Furthermore, the data gravity argument is undeniable. Gartner estimates that by 2025, 75% of enterprise data will be created and processed outside the traditional data center or cloud. Yet, we currently spend billions moving this heavy, bandwidth-intensive data to centralized clouds just to process it. This is an artifact of the “old stack.”
The investment thesis here targets the “interconnect layer”—startups building the orchestration software that allows a swarm of heterogeneous devices (gateways, on-prem servers, industrial PCs) to act as a coherent, distributed data center.
The Missing Trust Layer: Confidential Computing
There is, however, a massive catch. When you move high-value AI models from a secure Google fortress to a server closet in a hospital or a gateway in a smart city, you lose physical control. This creates a paralyzing “trust gap.”
Enterprises are rightfully terrified of two things: their proprietary model weights being stolen (IP theft) and their sensitive data being exposed to the host hardware owner (privacy breach). You cannot build a decentralized AI economy on “trust me.”
This is why Confidential Computing is the most undervalued technology in the deep tech stack today. Confidential Computing allows data to remain encrypted while it is being processed (in use), not just when it is at rest on a hard drive or in transit over a network. It uses hardware-based “enclaves” (like Intel SGX, AMD SEV, or NVIDIA’s confidential computing modes) to creating a mathematically secure cleanroom within an otherwise untrusted machine.
Think of it as the “SSL for the AI era.” Just as e-commerce was impossible before SSL encryption allowed us to send credit card numbers securely over the open web, distributed AI is impossible without Confidential Computing. It is the boring, unsexy plumbing that will enable banks to run fraud detection models on edge nodes and hospitals to process patient data on shared infrastructure without ever exposing the raw information.
The New Infrastructure Stack
The AI trade is rapidly shifting from the “Training Phase” to the “Inference Phase,” and with it, the infrastructure stack is inverting.
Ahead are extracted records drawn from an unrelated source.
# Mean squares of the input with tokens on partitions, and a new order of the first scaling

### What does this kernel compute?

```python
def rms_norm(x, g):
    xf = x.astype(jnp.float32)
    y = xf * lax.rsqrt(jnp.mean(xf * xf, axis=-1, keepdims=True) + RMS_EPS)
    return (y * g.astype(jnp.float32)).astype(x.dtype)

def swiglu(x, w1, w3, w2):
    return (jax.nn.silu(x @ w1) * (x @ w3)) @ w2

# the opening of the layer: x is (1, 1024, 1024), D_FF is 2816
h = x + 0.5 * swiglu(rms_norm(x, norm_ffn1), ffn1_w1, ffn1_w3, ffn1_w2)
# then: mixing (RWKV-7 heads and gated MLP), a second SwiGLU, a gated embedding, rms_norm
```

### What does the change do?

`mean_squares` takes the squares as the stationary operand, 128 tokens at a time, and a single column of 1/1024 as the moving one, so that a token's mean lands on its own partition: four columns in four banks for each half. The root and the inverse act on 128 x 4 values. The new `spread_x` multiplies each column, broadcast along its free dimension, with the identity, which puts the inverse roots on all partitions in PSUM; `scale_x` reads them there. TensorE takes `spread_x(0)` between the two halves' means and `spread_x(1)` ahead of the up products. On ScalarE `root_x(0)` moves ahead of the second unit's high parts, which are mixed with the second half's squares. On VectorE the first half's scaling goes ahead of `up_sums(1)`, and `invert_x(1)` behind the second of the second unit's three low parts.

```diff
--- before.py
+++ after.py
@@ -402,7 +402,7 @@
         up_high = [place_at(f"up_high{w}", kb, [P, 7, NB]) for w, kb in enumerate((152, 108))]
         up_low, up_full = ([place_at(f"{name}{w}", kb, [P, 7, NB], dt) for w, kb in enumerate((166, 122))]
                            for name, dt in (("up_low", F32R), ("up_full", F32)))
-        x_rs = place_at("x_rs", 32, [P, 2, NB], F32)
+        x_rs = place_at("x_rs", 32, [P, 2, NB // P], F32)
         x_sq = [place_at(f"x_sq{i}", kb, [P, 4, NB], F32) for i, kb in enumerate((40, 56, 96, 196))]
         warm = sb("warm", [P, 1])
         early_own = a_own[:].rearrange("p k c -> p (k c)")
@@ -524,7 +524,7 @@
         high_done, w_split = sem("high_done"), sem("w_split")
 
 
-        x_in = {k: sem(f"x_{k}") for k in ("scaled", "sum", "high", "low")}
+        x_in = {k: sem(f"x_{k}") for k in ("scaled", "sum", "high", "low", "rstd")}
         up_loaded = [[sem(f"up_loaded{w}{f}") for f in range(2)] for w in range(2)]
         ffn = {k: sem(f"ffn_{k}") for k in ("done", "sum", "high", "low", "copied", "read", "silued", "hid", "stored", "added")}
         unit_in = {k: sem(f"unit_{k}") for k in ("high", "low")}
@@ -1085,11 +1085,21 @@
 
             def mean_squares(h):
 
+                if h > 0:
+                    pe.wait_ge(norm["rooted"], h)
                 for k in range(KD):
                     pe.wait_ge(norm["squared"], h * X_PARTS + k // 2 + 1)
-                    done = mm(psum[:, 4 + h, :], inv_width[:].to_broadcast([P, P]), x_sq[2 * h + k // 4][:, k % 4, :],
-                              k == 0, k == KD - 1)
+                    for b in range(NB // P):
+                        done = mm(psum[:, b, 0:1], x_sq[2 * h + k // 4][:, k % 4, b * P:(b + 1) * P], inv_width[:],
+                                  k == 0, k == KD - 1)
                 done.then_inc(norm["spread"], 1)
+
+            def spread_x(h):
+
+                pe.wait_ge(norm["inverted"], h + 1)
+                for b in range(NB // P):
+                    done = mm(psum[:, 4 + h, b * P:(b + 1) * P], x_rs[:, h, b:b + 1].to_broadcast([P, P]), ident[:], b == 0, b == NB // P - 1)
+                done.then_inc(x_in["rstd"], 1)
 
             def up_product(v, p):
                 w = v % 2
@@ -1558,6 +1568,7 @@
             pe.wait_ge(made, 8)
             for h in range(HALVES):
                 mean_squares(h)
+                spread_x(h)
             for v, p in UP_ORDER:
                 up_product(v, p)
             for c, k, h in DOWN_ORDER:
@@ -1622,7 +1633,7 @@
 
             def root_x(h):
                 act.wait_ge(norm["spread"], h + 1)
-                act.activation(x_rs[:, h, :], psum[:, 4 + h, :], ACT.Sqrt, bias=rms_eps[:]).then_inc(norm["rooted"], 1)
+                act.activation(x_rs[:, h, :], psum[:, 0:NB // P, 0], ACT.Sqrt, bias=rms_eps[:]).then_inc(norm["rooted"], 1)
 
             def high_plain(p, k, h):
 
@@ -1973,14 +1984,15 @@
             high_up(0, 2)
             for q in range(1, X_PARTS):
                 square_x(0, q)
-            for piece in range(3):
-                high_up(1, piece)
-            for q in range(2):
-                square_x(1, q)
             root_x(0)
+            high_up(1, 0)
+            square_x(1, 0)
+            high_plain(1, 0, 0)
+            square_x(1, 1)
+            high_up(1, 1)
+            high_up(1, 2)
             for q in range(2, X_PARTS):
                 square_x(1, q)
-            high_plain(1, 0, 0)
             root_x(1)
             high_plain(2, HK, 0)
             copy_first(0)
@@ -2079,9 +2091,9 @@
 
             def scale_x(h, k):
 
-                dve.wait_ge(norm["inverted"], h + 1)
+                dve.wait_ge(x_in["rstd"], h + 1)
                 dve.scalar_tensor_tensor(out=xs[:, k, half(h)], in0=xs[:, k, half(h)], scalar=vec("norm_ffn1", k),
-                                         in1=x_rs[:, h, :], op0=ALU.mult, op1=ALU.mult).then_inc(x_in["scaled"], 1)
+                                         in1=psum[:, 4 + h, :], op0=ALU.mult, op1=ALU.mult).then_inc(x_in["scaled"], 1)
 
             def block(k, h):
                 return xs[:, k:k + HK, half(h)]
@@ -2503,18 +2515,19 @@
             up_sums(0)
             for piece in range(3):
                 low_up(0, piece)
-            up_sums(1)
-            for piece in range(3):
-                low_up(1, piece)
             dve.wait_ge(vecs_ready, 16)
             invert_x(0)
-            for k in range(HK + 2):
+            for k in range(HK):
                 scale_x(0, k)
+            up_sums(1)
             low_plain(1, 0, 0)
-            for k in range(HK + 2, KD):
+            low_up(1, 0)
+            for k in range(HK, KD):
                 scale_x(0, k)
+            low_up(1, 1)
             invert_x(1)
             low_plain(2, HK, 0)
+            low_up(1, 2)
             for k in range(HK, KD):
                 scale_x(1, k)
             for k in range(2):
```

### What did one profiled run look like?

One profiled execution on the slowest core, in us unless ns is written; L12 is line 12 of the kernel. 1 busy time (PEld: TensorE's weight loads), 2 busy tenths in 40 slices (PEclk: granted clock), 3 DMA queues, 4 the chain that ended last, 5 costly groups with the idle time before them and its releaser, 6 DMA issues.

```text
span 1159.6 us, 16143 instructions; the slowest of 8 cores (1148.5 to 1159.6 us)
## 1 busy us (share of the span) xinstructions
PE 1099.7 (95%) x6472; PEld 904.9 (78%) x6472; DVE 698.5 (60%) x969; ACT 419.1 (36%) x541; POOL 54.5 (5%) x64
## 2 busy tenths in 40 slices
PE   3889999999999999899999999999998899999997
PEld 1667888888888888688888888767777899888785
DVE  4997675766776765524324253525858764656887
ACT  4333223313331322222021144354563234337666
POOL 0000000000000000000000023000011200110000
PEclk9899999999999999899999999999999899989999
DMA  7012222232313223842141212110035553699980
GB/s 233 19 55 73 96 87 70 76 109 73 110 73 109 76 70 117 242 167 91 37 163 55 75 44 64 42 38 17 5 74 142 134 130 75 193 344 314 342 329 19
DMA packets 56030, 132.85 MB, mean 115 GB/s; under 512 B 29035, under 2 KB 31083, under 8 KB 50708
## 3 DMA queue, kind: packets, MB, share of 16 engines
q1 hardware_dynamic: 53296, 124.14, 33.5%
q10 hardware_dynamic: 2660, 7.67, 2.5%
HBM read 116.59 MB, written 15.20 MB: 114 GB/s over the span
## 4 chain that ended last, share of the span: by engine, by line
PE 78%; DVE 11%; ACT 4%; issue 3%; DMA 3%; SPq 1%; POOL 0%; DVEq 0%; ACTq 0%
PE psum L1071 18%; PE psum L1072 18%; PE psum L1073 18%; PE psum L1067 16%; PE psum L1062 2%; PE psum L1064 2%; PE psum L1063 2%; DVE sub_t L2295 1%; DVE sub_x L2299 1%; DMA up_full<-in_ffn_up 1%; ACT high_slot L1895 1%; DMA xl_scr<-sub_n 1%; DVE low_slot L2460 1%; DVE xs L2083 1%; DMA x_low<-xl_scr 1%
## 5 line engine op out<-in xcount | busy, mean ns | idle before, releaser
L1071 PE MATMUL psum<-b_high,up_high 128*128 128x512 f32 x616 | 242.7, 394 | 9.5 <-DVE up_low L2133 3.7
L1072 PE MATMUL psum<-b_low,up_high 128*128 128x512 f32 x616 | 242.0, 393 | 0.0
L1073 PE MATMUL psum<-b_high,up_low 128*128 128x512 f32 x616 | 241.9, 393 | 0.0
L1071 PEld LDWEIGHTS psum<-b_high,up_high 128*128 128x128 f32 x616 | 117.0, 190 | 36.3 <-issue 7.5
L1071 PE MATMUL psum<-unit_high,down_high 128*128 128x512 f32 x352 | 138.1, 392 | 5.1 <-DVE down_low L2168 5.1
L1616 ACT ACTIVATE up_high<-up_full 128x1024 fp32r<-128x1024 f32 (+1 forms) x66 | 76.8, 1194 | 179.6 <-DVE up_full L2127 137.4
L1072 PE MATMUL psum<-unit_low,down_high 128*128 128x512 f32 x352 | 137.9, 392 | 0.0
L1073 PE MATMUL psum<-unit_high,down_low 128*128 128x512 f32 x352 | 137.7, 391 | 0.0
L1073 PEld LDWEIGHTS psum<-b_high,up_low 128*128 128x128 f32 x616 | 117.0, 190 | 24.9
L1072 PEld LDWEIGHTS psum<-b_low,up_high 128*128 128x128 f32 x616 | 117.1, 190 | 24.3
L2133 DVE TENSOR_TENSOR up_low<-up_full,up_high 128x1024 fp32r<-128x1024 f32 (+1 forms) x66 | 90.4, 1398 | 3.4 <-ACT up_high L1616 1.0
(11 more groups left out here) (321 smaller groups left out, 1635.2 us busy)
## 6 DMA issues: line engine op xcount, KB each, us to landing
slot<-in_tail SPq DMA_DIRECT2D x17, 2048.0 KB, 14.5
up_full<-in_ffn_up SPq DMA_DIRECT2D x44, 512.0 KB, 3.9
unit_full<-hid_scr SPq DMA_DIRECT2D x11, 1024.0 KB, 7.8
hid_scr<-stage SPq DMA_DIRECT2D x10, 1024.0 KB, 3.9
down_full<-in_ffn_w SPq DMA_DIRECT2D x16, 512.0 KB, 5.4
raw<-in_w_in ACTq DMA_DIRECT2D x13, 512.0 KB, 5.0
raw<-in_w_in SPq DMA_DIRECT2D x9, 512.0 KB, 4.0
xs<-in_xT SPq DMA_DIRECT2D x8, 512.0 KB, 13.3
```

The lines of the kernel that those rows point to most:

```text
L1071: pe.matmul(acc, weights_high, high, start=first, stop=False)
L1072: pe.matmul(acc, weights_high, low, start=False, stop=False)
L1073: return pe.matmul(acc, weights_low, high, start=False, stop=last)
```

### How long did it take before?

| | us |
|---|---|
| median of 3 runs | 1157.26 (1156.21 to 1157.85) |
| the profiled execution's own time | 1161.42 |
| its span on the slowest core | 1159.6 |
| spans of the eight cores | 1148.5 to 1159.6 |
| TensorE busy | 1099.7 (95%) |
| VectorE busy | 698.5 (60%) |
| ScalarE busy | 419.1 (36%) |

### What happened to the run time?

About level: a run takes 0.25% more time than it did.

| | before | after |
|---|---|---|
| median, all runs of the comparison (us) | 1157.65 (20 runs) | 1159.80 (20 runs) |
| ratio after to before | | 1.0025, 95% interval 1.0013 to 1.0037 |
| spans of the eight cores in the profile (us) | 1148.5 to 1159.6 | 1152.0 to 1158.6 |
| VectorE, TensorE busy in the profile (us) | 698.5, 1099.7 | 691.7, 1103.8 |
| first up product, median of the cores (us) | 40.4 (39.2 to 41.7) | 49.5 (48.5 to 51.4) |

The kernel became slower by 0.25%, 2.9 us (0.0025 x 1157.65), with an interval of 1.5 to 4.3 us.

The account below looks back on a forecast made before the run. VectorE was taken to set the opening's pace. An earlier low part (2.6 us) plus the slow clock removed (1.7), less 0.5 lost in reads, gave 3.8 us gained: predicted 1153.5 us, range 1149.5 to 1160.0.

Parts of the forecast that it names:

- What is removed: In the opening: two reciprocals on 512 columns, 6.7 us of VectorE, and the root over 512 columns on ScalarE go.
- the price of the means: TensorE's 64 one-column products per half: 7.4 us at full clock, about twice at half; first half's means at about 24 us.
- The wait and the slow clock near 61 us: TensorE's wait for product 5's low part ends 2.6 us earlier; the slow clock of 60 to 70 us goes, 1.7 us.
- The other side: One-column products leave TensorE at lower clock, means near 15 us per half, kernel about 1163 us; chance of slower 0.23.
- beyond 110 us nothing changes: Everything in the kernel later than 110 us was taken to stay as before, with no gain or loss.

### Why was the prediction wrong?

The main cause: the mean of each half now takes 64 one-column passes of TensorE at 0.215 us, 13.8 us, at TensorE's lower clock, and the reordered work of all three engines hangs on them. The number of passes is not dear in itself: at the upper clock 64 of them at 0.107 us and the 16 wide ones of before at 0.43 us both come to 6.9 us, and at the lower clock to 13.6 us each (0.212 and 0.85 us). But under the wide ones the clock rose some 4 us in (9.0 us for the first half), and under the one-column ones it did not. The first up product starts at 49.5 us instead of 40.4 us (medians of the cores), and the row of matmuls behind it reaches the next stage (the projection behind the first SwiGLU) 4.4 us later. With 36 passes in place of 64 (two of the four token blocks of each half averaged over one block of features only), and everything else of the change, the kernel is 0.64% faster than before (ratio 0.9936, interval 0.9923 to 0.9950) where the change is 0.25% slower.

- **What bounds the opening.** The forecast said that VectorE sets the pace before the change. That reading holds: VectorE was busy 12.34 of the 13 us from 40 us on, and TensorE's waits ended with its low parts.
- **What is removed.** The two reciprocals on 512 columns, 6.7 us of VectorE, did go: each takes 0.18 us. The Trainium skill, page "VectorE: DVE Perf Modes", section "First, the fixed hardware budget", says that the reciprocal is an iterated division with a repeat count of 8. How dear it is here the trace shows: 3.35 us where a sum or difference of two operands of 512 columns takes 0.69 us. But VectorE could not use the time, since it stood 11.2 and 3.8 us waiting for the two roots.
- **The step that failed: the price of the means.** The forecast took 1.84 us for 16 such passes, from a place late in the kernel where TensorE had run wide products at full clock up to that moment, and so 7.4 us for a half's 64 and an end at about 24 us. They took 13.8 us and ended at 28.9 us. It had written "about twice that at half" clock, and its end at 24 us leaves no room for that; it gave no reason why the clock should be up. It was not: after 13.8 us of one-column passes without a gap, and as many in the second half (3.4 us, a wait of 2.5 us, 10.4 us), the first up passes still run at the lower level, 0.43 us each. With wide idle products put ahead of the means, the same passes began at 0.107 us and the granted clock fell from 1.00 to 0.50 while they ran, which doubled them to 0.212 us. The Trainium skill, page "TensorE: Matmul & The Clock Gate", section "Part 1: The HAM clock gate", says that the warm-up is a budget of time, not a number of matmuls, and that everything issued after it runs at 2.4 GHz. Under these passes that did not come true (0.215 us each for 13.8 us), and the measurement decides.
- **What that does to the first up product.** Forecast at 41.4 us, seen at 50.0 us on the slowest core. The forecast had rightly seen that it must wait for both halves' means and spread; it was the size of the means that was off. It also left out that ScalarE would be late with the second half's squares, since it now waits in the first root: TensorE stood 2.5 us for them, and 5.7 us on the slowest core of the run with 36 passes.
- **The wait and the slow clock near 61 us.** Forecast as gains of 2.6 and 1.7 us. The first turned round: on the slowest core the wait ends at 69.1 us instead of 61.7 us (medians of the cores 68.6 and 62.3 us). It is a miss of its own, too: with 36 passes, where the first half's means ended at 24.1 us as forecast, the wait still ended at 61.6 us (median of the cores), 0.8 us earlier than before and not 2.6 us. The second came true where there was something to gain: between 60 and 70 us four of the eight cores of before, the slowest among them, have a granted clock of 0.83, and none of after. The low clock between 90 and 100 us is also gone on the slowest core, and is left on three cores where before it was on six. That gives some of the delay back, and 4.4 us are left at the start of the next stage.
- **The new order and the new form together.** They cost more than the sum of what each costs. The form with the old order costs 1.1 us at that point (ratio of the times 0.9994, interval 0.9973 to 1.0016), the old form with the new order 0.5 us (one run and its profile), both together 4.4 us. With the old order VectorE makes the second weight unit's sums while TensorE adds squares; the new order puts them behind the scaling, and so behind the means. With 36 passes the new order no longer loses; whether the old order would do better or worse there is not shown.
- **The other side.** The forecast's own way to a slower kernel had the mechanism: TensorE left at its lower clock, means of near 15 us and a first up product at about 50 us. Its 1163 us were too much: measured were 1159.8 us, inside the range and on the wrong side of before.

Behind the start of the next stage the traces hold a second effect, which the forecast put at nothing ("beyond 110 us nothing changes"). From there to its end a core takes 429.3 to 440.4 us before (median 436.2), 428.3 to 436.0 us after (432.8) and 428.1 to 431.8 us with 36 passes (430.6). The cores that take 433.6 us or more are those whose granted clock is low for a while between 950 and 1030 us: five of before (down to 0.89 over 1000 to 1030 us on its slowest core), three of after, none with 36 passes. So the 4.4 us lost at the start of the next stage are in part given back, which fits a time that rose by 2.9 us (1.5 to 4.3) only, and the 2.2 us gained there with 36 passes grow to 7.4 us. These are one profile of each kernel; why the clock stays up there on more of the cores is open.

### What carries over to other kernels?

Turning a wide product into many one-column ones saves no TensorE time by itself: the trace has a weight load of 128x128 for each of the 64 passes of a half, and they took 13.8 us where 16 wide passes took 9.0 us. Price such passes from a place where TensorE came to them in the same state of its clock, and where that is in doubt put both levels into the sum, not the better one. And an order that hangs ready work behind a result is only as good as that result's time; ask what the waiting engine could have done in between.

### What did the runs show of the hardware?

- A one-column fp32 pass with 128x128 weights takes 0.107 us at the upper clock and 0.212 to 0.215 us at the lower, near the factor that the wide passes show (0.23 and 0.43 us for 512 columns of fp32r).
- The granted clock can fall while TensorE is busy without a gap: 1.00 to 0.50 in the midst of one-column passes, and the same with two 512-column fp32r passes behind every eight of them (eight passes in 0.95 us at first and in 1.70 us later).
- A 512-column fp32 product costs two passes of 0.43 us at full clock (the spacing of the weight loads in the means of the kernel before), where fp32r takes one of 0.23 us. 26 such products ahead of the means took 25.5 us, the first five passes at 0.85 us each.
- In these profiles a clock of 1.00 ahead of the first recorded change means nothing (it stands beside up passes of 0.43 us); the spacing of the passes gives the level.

The Old Stack was defined by massive centralized compute, reliance on the public grid, general-purpose giant models, and perimeter-based security. It was a philosophy of “bring the data to the compute.”
The New Stack is defined by distributed edge compute, on-prem power efficiency, specialized SLMs, and cryptographic security via Confidential Computing. Its philosophy is “bring the compute to the data.”
Founders and investors need to stop building for the infinite-resource mindset of 2023. The physical reality of 2025 is constrained, efficient, and distributed. The future of AI isn’t growing larger – it’s growing closer.